**WORK TO BE COMPLETED**:
Go through the data line by line from the top, retyping each exactly, and end with the line that contains "- only 27 us".

┌──

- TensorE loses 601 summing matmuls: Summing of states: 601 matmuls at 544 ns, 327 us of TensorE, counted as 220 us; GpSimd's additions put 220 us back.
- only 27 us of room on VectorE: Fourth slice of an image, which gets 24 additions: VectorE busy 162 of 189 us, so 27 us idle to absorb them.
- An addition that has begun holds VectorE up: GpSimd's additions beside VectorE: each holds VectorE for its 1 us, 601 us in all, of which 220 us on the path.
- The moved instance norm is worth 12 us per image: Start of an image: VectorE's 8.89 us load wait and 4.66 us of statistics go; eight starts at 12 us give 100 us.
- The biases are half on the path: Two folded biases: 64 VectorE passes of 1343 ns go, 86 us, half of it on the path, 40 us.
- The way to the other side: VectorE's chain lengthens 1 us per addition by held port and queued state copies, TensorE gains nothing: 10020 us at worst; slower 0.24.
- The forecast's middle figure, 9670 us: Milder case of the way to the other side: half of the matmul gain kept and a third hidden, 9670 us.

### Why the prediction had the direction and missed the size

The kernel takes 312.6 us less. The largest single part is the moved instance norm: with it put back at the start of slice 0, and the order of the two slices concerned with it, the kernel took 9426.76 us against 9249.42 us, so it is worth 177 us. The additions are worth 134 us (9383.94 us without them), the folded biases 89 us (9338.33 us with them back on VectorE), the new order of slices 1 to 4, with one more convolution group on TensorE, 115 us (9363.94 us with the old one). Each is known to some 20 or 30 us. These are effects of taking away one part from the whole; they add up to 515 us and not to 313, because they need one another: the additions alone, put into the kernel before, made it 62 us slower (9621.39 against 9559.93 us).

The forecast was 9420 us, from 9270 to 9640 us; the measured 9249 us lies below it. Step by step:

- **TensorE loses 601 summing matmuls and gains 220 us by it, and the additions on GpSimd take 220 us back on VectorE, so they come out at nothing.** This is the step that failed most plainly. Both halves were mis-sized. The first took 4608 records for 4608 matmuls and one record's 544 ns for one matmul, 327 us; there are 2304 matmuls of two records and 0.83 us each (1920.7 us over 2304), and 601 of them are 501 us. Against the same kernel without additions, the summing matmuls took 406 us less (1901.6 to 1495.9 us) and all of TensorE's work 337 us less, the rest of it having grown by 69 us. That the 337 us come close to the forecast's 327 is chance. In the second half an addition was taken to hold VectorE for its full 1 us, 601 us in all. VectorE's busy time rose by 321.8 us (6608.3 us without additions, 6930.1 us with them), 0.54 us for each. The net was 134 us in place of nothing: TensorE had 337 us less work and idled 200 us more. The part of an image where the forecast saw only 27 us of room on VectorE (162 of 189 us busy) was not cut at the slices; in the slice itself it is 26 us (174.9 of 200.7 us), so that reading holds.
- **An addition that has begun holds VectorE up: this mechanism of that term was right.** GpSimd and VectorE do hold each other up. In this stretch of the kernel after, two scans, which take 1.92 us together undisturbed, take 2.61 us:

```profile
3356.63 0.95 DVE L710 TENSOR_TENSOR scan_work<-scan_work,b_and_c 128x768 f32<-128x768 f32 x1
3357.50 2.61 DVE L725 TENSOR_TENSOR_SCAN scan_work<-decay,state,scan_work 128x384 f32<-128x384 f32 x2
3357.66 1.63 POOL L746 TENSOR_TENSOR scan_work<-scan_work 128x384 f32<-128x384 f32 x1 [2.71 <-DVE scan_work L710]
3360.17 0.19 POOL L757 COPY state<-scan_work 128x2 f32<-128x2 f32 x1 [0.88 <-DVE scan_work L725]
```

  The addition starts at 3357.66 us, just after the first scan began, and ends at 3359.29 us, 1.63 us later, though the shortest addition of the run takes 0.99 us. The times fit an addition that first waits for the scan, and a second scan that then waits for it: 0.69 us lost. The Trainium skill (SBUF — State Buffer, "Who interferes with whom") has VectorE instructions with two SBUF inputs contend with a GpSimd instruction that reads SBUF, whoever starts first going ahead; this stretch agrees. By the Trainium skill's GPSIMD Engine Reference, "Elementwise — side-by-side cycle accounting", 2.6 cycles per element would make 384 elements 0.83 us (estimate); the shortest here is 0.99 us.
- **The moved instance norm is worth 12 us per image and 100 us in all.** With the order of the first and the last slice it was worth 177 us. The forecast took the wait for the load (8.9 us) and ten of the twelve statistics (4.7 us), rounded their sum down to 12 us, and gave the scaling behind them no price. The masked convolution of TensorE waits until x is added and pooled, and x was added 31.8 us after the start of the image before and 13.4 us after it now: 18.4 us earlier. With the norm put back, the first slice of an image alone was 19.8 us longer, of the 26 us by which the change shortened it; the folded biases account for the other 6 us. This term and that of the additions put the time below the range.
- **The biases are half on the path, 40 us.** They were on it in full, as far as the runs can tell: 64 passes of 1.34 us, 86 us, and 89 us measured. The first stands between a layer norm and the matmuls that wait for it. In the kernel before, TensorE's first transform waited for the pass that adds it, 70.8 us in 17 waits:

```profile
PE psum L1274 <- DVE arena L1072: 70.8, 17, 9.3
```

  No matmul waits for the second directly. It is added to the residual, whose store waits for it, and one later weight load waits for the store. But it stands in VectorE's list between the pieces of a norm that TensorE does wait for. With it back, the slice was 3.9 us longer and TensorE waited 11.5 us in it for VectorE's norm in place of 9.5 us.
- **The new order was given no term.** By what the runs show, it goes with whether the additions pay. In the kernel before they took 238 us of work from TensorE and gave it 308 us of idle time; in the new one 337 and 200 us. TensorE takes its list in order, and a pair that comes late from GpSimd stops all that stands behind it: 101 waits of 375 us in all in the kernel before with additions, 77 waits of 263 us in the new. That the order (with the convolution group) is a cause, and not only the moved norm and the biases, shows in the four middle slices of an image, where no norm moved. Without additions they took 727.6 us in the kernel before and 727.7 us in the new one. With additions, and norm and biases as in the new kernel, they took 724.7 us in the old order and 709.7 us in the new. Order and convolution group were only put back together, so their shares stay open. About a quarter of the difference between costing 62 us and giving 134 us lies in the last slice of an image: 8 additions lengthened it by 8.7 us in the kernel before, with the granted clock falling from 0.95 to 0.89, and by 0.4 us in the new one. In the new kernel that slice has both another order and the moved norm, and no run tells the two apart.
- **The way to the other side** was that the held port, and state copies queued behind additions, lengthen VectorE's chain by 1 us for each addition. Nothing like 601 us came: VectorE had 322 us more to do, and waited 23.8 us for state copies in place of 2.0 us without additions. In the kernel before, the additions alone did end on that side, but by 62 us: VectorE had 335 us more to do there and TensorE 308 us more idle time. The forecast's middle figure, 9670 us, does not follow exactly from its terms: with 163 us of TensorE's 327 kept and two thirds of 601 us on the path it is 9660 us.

└──

**EXPECTED OUTPUT**:
- TensorE loses 601 summing matmuls: Summing of states: 601 matmuls at 544 ns, 327 us of TensorE, counted as 220 us; GpSimd's additions put 220 us back.
- only 27 us of room on VectorE: Fourth slice of an image, which gets 24 additions: VectorE busy 162 of 189 us, so 27 us idle to absorb them.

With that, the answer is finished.